TrackData.filter_tracks(mask)[source]#

Filters tracks by a boolean mask.

Parameters:

mask (ndarray | list[bool]) – A boolean mask to select tracks.

Return type:

TrackData

Returns:

A new TrackData object with the filtered tracks.

TrackData.groupby(column)[source]#

Splits tracks into groups based on a metadata column.

This method splits the tracks in the TrackData object into separate TrackData objects based on the unique values in the specified metadata column. It returns a dictionary where the keys are the unique values in the column, and the values are new TrackData objects containing the tracks corresponding to each key.

Parameters:

column (str) – The name of the metadata column to split by.

Return type:

dict[str, TrackData]

Returns:

A dictionary mapping unique values in the column to TrackData objects containing the corresponding tracks.

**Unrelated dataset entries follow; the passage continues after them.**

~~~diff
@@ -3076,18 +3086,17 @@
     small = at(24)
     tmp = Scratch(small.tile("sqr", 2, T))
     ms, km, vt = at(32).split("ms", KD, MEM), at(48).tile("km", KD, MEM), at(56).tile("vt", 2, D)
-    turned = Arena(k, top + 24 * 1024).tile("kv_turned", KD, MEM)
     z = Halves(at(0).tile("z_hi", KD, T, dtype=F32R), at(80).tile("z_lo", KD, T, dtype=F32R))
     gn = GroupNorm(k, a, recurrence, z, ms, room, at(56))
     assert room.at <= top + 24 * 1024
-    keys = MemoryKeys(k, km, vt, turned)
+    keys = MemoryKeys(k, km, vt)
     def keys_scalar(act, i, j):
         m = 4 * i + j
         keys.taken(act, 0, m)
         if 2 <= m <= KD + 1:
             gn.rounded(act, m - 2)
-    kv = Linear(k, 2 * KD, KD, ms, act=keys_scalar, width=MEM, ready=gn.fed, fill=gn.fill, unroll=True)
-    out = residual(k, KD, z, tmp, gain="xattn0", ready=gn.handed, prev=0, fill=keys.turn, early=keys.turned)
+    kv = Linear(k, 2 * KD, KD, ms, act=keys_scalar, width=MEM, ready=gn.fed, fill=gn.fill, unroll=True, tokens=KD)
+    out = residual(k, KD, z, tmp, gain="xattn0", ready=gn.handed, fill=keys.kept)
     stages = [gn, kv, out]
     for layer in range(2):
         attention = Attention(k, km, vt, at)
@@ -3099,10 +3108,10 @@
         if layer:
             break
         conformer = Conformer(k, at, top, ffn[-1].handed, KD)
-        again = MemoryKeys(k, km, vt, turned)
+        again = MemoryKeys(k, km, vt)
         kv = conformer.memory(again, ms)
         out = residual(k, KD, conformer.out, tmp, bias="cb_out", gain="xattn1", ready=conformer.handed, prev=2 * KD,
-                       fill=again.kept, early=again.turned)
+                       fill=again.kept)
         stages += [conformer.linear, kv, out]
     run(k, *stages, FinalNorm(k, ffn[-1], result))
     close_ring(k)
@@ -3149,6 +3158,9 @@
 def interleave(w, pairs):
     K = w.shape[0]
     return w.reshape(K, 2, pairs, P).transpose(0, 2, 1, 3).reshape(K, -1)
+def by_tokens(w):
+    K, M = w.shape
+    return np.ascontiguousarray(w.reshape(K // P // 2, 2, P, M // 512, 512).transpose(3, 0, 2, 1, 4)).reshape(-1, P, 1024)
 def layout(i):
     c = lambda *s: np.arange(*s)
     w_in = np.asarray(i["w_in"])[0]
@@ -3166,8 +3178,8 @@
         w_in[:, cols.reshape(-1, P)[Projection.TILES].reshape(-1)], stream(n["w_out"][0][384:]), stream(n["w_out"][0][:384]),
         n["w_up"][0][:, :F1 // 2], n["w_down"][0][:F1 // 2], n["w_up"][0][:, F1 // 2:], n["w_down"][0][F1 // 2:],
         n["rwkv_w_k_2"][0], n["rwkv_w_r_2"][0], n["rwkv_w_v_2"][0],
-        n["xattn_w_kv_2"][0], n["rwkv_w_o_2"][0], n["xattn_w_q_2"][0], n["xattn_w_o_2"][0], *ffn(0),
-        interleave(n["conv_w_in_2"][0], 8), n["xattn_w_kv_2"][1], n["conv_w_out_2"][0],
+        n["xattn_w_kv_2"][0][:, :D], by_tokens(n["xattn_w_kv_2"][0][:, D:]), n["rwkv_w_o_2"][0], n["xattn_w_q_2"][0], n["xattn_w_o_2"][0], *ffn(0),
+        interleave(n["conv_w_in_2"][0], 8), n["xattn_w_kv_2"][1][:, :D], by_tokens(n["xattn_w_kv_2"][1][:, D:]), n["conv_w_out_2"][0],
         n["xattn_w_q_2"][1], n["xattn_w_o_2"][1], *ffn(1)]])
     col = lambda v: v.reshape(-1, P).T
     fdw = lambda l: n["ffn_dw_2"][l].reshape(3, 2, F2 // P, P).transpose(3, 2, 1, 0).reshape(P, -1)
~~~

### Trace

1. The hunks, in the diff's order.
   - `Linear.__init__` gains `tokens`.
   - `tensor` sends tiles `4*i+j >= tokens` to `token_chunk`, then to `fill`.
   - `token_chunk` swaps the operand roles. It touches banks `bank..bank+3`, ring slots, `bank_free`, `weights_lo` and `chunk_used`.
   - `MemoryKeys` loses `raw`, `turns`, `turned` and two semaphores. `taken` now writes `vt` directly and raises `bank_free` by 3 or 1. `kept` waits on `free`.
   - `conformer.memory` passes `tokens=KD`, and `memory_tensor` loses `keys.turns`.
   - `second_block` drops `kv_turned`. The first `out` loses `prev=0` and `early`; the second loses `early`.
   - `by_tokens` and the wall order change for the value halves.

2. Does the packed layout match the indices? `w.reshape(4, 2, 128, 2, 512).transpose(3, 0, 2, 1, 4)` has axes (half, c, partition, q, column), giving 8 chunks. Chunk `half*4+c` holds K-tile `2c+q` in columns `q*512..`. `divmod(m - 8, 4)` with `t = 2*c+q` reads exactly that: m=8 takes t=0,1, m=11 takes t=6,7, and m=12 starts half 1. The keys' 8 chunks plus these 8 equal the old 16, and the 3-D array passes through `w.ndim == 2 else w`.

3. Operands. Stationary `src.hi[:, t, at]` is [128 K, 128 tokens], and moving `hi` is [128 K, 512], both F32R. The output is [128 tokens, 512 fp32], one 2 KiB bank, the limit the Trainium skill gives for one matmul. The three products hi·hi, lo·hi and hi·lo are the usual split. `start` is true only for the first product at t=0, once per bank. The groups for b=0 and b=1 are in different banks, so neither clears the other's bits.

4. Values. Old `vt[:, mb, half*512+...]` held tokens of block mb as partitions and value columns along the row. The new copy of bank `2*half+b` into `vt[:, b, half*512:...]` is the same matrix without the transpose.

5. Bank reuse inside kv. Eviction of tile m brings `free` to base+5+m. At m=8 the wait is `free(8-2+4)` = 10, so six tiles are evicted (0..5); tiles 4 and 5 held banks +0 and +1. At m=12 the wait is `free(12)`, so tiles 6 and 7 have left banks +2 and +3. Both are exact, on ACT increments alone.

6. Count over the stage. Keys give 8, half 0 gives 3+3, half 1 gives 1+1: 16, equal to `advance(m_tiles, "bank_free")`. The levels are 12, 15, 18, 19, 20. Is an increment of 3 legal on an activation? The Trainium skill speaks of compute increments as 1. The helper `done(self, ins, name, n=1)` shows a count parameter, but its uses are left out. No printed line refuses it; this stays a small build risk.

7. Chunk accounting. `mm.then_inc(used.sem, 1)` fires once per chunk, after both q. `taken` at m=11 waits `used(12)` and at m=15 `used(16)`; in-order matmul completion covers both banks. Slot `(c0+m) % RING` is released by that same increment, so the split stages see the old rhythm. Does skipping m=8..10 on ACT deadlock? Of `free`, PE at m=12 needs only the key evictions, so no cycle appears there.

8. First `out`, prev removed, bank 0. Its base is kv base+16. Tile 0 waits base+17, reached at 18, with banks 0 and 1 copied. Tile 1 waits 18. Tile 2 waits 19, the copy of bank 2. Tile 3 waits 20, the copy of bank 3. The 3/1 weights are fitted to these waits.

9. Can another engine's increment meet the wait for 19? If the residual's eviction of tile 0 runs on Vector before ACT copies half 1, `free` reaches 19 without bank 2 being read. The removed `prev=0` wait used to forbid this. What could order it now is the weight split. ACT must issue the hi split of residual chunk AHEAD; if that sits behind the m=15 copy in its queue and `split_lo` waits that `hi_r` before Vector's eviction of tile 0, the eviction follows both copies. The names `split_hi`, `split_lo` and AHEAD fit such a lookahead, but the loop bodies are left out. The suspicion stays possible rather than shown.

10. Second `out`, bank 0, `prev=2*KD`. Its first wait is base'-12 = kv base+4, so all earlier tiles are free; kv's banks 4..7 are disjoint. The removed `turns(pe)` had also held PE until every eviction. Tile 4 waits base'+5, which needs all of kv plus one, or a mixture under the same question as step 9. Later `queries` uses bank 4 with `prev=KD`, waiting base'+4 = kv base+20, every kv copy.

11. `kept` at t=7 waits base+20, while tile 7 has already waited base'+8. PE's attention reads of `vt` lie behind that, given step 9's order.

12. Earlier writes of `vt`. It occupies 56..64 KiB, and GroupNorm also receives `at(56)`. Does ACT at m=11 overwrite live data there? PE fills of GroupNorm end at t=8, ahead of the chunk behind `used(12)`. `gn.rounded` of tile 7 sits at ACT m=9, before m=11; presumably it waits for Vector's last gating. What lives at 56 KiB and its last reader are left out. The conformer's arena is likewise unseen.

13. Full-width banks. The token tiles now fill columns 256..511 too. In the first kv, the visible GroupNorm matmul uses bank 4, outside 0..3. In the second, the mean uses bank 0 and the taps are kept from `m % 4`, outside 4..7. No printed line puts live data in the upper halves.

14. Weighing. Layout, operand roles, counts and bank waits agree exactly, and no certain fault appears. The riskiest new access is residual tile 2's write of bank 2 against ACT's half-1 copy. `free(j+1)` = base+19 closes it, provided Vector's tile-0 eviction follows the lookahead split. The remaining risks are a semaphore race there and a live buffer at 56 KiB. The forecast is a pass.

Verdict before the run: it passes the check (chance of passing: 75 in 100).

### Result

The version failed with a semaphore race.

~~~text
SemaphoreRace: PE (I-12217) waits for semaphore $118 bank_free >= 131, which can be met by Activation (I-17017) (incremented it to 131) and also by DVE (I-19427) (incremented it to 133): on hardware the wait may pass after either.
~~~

TrackData.pad(start_pad, end_pad)[source]#

Pads the track data along positional axes.

Parameters:
  • start_pad (int) – The amount of padding to add at the beginning.

  • end_pad (int) – The amount of padding to add at the end.

Return type:

TrackData

Returns:

A new TrackData object with padded values.

Raises:
  • ValueError – If start_pad or end_pad is not divisible by the

  • resolution.

TrackData.resize(width)[source]#

Resizes the track data by cropping or padding with a fixed center.

Parameters:

width (int) – The desired width in base pairs.

Return type:

TrackData

Returns:

A new TrackData object with resized values.

Raises:

ValueError – If width is not divisible by the resolution.

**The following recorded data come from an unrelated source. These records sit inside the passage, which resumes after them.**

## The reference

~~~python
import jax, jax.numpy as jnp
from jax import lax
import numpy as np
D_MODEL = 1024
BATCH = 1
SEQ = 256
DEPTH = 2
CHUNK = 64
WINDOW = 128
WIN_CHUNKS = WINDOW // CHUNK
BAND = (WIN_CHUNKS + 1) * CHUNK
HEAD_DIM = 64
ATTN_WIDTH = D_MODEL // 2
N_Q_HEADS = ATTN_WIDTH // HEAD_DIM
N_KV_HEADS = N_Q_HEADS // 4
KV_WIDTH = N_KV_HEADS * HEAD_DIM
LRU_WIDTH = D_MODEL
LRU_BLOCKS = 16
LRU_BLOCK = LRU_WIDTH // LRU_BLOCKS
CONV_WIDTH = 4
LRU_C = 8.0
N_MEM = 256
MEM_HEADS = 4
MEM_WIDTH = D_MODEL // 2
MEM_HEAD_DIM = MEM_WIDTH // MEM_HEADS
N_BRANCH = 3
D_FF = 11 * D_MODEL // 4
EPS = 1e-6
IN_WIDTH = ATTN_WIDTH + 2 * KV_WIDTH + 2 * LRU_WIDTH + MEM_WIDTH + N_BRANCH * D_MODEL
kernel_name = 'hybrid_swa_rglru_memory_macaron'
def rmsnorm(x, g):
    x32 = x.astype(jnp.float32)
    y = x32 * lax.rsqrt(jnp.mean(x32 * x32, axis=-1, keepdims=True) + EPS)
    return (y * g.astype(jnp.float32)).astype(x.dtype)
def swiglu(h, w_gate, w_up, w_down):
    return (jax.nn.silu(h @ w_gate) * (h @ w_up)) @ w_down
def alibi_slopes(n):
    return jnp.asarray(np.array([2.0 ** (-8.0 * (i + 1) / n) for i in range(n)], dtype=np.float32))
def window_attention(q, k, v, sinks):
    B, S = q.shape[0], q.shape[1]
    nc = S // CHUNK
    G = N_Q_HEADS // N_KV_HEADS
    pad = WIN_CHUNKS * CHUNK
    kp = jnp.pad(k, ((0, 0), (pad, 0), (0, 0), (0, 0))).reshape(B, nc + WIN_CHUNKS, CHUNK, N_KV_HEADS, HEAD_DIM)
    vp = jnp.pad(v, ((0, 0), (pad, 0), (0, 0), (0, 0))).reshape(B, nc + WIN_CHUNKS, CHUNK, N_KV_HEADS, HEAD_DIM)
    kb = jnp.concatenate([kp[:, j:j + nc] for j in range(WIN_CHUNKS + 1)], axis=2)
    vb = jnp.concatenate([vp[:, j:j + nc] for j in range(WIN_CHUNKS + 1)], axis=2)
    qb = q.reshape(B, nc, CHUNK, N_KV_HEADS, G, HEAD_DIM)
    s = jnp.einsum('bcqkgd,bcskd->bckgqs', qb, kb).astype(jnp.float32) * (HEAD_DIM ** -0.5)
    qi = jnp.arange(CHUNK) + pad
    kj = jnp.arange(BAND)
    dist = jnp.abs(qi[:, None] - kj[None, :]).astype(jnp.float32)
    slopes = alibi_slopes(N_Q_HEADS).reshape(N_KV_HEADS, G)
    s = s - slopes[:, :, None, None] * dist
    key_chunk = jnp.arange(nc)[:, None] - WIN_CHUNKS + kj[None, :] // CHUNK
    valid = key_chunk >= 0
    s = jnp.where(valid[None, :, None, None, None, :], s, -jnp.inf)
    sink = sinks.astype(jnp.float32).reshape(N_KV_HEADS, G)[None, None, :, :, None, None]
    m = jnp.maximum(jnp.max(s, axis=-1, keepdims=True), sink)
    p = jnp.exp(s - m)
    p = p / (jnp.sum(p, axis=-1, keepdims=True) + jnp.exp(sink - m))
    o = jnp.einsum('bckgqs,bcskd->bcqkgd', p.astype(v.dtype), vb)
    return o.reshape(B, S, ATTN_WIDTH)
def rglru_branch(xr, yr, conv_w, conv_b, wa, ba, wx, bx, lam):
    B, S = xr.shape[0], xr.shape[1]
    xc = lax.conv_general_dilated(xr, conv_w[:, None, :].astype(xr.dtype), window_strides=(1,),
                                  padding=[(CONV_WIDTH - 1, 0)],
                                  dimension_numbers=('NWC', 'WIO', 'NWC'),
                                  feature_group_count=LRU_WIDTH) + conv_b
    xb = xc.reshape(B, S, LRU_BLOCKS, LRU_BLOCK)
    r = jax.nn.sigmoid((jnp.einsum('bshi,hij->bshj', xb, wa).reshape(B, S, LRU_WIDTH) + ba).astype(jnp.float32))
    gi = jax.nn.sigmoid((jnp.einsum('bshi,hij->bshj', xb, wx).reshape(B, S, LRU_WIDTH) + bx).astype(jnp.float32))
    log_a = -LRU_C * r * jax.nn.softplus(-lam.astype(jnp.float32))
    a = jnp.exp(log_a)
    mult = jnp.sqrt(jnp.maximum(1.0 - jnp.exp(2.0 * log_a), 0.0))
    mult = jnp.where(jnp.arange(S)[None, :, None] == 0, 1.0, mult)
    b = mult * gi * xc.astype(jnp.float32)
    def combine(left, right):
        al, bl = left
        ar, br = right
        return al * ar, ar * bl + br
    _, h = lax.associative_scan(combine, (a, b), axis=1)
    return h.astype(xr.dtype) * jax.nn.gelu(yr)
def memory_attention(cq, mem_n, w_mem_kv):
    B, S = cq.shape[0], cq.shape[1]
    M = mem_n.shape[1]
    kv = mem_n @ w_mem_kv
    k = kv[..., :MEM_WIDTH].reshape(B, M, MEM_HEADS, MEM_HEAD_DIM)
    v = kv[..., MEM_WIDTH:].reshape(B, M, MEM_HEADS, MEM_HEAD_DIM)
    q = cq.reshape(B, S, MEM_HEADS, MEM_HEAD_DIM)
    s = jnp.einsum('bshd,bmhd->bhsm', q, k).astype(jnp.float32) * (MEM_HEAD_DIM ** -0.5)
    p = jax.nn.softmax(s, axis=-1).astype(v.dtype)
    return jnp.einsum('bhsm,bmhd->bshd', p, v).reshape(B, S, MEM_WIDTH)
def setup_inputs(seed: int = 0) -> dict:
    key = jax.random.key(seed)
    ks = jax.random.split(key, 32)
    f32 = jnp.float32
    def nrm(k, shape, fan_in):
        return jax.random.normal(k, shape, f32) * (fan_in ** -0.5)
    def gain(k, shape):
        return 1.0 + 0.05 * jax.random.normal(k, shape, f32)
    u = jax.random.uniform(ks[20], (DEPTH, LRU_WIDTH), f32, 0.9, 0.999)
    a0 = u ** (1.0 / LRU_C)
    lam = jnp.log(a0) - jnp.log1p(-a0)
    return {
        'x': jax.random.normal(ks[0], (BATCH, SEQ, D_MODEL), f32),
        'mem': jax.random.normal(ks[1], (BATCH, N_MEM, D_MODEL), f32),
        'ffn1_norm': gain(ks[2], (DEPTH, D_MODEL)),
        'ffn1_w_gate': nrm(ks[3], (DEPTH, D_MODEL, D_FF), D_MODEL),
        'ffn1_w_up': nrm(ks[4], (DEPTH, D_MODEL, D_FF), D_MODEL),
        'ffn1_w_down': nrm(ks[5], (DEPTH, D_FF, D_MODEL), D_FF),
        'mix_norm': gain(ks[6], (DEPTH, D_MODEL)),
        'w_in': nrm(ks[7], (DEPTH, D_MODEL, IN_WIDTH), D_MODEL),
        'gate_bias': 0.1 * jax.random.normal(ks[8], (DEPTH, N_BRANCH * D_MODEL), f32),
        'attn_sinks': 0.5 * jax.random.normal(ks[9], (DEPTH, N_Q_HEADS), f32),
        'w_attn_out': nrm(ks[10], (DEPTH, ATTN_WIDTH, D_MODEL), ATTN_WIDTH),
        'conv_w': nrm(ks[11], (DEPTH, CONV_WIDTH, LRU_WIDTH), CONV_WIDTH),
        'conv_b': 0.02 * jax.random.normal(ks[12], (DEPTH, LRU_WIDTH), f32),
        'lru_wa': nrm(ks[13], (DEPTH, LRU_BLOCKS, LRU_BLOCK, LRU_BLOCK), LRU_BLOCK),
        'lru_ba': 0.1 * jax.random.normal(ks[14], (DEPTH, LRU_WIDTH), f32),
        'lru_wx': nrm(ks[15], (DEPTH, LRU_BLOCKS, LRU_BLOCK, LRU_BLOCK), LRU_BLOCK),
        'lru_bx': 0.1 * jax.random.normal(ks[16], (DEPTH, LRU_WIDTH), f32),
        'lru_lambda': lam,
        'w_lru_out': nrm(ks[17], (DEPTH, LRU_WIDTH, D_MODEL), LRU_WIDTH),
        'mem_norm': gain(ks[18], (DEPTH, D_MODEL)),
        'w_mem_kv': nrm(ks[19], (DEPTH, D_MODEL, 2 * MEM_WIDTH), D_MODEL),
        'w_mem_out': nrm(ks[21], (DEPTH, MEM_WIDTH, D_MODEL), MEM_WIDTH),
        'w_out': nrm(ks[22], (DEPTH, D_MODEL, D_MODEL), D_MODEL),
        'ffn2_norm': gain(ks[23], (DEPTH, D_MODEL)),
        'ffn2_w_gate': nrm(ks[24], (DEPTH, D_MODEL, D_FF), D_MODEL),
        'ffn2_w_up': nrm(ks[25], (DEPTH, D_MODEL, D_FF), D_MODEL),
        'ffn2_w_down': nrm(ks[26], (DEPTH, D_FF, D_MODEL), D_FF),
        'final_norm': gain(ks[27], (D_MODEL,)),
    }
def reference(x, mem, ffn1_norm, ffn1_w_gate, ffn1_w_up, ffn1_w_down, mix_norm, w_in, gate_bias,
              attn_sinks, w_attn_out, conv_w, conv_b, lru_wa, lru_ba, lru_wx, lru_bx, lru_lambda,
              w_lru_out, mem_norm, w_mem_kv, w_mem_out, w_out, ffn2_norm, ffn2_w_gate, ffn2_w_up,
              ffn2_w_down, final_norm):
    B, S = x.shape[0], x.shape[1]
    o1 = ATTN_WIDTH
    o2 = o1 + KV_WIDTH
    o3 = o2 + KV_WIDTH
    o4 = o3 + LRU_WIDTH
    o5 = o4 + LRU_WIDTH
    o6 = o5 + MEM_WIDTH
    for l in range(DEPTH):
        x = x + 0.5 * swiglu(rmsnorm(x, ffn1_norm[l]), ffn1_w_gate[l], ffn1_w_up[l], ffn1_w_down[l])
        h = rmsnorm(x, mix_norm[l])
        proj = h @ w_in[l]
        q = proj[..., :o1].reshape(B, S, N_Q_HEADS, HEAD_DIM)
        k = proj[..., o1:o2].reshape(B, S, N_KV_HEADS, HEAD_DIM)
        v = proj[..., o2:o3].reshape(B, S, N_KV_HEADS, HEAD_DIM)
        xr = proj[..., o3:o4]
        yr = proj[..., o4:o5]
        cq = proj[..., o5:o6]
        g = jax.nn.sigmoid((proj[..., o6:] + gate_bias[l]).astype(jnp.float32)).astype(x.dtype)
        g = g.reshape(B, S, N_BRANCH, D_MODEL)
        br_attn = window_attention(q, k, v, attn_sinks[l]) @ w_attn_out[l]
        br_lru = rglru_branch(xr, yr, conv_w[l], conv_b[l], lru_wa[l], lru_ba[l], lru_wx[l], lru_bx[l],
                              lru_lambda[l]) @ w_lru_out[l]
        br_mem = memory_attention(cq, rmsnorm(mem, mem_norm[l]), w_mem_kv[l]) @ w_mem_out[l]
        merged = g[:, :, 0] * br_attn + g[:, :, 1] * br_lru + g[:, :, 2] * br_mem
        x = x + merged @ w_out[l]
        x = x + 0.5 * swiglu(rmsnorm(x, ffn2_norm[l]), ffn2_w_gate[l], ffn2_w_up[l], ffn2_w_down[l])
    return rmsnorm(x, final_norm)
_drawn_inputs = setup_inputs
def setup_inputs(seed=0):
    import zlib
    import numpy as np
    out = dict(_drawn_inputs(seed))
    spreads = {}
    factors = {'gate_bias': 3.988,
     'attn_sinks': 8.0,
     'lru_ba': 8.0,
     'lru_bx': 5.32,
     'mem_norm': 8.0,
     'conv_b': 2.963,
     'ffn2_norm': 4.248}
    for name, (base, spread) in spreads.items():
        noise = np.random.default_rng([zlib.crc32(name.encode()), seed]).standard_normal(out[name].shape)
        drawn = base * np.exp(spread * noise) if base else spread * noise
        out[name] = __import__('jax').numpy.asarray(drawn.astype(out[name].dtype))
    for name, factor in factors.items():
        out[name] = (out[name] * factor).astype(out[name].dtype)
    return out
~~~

TrackData.reverse_complement()[source]#

Reverse complements the track data and interval if present.

Return type:

TrackData

Returns:

A new TrackData object with reverse complemented tracks.

TrackData.select_tracks_by_index(idx)[source]#

Selects tracks by numerical index.

Parameters:

idx (ndarray | Sequence[int]) – A list or array of numerical indices to select tracks.

Return type:

TrackData

Returns:

A new TrackData object with the selected tracks.

TrackData.select_tracks_by_name(names)[source]#

Selects tracks by name.

Parameters:

names (ndarray | Sequence[str]) – A list or array of track names to select.

Return type:

TrackData

Returns:

A new TrackData object with the selected tracks.

TrackData.slice_by_interval(interval, match_resolution=False)[source]#

Slices the track data using a genome.Interval.

Parameters:
  • interval (Interval) – The interval to slice to.

  • match_resolution (bool (default: False)) – If True, the interval will first be extended to make sure the width is divisible by resolution.

Return type:

TrackData

Returns:

A new TrackData object sliced to the interval.

Raises:

ValueError – If .interval is not specified or if the specified interval is not fully contained within the current interval.

TrackData.slice_by_positions(start, end)[source]#

Slices the track data along the positional axes.

The slicing follows Python slicing conventions (0 indexed, and includes elements up to end-1).

Parameters:
  • start (int) – The 1-bp resolution start position for slicing.

  • end (int) – The 1-bp resolution end position for slicing.

Return type:

TrackData

Returns:

A new TrackData object with the sliced values.

Raises:
  • ValueError – If (end - start) is greater than the width, or if (end -

  • start) is not divisible by the resolution.

TrackData.to_protos(*, bytes_per_chunk=0, compression_type=0)[source]#

Serializes TrackData to protobuf messages.

Parameters:
  • bytes_per_chunk (int (default: 0)) – The maximum number of bytes per tensor chunk.

  • compression_type (EnumTypeWrapper (default: 0)) – The compression type to use for the tensor chunks.

Return type:

tuple[TrackData, Sequence[TensorChunk]]

Returns:

A tuple containing the TrackData protobuf message and a sequence of TensorChunk protobuf messages.

TrackData.upsample(resolution, aggregation_type=AggregationType.SUM)[source]#

Upsamples the track data to a higher resolution by repeating existing values.

Parameters:
  • resolution (int) – The desired resolution in base pairs.

  • aggregation_type (AggregationType (default: <AggregationType.SUM: 'sum'>)) – The aggregation method to use for pooling the values.

Return type:

TrackData

Returns:

A new TrackData object with upsampled values.

Raises:

ValueError – If resolution is not lower than the current resolution or not divisible by the current resolution.